Task directions: Return, from the lines below, each one that includes the word "None".
[Opening Available records section]
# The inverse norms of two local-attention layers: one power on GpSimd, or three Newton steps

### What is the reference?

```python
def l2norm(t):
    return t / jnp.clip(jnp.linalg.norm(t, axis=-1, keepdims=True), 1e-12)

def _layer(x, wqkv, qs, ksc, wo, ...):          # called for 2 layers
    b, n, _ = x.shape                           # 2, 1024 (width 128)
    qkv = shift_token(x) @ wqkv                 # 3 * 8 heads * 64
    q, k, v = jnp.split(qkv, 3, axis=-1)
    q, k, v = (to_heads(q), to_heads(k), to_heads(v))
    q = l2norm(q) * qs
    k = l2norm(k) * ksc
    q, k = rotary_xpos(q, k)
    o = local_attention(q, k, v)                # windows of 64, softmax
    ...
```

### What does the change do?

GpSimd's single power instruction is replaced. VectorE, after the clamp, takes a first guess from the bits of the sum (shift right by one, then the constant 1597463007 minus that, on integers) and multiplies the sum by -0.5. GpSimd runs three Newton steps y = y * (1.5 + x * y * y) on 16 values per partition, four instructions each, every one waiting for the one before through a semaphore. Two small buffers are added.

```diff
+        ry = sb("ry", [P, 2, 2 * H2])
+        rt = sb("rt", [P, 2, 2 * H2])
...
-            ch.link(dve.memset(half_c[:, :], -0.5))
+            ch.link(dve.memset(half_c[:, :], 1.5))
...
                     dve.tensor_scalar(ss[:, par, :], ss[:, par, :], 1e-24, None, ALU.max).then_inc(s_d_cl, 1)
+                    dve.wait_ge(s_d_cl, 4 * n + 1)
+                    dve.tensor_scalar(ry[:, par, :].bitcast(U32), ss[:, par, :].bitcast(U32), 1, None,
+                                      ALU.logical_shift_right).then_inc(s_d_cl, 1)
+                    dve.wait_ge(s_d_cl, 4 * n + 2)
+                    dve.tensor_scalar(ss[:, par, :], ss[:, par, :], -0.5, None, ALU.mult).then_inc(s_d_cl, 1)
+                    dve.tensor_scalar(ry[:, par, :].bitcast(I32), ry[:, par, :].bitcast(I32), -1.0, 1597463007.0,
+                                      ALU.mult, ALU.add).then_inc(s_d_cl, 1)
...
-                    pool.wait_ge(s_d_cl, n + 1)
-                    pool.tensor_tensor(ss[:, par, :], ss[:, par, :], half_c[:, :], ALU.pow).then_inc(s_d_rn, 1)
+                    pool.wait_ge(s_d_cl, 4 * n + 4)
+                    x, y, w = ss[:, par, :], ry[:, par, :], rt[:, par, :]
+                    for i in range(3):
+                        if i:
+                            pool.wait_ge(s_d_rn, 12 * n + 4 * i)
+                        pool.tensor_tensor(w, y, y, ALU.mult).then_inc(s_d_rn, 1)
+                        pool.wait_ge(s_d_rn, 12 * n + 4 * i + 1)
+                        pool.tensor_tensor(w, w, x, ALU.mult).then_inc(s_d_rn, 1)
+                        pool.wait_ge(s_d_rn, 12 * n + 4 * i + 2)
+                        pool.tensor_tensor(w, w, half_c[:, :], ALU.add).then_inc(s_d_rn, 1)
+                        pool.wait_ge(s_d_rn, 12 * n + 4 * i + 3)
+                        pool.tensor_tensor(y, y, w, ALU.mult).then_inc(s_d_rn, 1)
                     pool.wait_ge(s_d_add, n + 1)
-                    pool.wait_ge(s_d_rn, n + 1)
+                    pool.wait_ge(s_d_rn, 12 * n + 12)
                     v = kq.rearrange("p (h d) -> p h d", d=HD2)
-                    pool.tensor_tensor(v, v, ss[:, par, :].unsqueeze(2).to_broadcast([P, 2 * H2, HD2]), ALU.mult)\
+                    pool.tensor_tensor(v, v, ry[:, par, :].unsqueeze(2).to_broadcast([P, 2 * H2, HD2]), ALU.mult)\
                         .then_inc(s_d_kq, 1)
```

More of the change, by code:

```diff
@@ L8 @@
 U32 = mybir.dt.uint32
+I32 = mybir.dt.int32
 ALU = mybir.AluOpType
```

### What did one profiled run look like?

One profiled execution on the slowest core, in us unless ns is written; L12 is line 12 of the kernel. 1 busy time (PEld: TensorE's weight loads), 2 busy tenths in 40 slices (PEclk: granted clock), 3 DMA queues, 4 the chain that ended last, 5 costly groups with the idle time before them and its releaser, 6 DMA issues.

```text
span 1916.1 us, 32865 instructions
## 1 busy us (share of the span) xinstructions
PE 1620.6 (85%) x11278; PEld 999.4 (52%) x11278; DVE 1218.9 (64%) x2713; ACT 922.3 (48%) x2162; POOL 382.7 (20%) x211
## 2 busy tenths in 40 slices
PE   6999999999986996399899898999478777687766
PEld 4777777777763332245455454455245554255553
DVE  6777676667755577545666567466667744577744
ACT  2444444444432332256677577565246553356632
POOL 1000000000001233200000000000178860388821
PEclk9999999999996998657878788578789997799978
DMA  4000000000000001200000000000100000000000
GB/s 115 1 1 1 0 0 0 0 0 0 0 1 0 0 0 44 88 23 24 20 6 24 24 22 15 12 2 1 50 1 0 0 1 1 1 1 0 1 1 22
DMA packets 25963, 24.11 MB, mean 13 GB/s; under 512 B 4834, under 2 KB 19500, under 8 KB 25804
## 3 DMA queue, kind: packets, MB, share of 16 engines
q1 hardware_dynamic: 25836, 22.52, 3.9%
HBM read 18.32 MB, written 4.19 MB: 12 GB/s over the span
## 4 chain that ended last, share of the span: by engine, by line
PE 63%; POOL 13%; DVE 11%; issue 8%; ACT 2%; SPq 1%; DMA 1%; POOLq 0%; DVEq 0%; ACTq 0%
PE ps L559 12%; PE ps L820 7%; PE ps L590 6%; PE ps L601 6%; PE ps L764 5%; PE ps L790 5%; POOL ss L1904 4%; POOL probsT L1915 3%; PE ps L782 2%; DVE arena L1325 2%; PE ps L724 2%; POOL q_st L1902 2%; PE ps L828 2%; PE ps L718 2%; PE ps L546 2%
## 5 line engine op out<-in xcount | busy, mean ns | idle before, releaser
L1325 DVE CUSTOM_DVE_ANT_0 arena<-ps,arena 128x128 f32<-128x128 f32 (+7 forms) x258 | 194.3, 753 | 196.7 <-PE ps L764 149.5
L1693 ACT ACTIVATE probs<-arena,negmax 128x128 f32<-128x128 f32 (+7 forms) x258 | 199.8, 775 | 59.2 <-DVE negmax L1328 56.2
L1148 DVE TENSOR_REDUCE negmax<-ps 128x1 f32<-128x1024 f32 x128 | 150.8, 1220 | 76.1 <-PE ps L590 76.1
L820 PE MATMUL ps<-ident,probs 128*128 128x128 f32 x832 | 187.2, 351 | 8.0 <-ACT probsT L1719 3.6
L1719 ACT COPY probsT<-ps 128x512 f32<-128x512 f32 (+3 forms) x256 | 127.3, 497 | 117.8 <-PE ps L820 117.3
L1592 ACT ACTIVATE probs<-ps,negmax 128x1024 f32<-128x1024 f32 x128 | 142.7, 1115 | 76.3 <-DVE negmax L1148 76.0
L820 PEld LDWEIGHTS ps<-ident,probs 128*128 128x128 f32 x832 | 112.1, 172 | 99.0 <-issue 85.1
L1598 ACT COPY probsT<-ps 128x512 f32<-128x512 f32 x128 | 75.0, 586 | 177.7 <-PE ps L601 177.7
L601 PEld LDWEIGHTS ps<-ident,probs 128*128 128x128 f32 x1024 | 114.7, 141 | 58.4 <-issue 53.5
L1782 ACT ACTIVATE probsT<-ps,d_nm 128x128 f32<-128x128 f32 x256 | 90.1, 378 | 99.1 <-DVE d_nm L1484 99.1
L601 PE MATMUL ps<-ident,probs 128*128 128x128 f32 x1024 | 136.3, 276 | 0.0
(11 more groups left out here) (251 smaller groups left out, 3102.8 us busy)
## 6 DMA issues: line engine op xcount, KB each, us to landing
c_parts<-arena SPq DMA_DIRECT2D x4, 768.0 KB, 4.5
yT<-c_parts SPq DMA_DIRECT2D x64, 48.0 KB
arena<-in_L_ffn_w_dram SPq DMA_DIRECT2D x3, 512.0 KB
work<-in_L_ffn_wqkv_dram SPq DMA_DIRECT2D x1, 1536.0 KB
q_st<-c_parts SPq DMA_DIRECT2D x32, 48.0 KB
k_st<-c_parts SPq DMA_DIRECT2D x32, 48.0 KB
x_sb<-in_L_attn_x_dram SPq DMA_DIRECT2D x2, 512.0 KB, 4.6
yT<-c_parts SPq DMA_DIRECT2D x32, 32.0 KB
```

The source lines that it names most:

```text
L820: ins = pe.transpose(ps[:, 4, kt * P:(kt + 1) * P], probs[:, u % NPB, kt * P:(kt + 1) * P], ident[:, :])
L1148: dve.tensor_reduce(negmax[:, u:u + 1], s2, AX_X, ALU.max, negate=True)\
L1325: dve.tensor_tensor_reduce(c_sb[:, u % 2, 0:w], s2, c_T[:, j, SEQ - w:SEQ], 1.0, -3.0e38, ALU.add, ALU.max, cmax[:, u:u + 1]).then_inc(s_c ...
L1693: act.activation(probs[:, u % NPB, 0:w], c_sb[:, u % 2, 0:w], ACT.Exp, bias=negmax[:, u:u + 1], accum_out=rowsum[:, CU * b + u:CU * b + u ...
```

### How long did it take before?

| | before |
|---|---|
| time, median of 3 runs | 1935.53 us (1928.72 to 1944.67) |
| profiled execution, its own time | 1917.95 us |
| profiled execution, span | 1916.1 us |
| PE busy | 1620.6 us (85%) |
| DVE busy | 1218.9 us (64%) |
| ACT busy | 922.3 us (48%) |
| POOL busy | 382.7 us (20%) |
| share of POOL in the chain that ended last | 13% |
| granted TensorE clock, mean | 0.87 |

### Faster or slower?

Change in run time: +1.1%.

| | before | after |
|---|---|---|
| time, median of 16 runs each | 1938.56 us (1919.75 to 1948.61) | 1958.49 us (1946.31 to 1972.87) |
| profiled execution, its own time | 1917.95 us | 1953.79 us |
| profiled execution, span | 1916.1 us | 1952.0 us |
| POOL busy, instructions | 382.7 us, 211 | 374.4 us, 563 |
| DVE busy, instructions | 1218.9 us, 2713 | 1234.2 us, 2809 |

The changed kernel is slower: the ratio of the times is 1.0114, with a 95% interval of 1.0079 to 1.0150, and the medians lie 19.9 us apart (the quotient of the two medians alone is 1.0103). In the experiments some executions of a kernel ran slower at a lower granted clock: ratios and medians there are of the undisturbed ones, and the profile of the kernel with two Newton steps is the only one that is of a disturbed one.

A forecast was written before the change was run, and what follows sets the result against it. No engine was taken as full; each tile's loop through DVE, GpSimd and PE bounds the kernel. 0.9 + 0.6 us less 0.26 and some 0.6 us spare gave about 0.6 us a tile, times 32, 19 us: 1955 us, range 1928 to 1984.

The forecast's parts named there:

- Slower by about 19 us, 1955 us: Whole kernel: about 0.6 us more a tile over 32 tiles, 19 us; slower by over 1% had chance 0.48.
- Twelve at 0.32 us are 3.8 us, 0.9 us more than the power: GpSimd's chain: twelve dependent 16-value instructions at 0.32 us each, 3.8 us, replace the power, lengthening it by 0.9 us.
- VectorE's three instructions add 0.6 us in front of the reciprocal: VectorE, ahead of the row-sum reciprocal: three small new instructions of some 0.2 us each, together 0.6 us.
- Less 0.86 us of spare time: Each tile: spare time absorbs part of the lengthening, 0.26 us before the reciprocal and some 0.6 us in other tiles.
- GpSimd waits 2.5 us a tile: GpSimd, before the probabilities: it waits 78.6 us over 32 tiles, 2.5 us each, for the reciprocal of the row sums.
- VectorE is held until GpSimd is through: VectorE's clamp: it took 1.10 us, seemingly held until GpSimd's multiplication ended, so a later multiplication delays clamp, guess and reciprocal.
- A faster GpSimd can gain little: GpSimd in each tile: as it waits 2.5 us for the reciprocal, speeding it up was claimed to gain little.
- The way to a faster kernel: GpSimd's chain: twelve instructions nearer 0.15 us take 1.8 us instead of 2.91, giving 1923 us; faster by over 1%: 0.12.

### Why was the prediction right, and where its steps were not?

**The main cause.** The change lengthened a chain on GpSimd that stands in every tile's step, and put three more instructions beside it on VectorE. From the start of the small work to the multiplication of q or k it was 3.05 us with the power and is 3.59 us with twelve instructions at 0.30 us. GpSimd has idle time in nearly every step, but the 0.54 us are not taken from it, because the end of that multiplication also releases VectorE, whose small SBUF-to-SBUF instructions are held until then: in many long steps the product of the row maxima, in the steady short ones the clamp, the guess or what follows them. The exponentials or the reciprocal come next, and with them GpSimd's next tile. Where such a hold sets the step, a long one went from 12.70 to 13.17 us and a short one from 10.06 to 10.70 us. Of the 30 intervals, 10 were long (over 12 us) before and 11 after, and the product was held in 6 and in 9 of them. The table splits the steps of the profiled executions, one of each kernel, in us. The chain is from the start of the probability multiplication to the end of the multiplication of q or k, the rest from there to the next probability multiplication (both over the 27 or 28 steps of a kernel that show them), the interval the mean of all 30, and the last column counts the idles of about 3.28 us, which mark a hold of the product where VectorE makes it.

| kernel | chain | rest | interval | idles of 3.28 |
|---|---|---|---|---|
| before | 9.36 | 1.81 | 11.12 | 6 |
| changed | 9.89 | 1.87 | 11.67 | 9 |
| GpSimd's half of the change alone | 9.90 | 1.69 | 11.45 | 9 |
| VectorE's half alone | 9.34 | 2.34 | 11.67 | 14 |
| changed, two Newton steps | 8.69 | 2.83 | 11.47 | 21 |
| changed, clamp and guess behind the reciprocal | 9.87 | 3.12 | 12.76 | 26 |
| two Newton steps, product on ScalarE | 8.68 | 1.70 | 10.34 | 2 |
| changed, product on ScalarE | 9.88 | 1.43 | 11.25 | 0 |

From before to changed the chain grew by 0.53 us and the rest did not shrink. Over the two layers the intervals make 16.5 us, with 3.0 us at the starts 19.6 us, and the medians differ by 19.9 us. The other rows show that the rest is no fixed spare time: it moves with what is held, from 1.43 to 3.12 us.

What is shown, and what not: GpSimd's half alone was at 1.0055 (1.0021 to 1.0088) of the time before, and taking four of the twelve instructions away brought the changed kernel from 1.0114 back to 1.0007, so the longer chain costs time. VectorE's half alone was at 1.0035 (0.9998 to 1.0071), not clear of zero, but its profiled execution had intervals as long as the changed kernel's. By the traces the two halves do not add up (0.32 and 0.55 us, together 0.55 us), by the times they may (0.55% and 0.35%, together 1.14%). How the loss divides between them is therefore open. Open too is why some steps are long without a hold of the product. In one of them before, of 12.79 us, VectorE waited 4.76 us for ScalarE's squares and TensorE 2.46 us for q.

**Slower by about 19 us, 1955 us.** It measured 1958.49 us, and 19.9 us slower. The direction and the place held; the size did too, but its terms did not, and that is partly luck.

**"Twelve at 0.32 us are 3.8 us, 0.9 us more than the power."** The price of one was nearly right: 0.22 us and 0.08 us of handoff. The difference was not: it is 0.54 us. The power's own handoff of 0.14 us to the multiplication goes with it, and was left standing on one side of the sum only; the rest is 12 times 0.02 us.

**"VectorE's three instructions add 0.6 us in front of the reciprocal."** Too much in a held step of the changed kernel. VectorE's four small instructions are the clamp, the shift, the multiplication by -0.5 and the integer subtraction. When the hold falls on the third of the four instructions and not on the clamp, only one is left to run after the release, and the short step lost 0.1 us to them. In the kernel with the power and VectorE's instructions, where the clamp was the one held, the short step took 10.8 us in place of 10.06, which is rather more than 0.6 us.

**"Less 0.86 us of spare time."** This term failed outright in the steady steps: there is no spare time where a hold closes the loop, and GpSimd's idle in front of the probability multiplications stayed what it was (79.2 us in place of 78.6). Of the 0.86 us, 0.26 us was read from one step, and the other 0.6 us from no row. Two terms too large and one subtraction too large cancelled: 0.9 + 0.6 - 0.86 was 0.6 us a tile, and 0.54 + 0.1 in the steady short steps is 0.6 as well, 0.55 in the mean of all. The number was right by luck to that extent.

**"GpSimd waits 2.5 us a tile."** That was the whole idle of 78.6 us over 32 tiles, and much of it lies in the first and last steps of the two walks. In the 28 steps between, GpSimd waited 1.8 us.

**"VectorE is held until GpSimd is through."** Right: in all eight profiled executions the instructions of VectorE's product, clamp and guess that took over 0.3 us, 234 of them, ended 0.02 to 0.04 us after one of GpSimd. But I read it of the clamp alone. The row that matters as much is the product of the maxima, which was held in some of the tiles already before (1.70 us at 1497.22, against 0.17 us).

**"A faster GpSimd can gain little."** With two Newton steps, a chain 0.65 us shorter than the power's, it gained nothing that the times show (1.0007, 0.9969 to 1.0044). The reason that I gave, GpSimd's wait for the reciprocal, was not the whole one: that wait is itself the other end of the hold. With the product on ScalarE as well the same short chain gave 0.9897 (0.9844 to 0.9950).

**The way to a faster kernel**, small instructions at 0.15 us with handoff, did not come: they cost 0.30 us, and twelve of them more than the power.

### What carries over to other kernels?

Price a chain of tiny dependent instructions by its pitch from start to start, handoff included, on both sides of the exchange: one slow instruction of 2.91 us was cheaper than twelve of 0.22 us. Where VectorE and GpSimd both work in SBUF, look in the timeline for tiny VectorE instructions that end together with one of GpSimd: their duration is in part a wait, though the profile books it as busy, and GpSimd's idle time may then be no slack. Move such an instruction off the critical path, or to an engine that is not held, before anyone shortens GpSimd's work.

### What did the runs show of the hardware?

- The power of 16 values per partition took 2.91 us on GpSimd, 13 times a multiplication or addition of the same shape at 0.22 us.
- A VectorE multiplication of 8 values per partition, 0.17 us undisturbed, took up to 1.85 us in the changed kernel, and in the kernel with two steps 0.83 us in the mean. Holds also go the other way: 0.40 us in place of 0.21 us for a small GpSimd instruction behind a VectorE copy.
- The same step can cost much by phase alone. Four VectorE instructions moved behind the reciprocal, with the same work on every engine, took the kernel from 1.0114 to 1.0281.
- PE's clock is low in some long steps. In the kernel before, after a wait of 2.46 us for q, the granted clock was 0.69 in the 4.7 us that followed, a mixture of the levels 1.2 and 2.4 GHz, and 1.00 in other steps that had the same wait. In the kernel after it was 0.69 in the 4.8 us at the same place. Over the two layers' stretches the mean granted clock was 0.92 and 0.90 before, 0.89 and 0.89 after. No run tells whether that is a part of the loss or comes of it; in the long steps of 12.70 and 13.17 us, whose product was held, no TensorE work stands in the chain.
[Closing Available records section]
Exercise solution:
                     dve.tensor_scalar(ss[:, par, :], ss[:, par, :], 1e-24, None, ALU.max).then_inc(s_d_cl, 1)
+                    dve.tensor_scalar(ry[:, par, :].bitcast(U32), ss[:, par, :].bitcast(U32), 1, None,
+                    dve.tensor_scalar(ss[:, par, :], ss[:, par, :], -0.5, None, ALU.mult).then_inc(s_d_cl, 1)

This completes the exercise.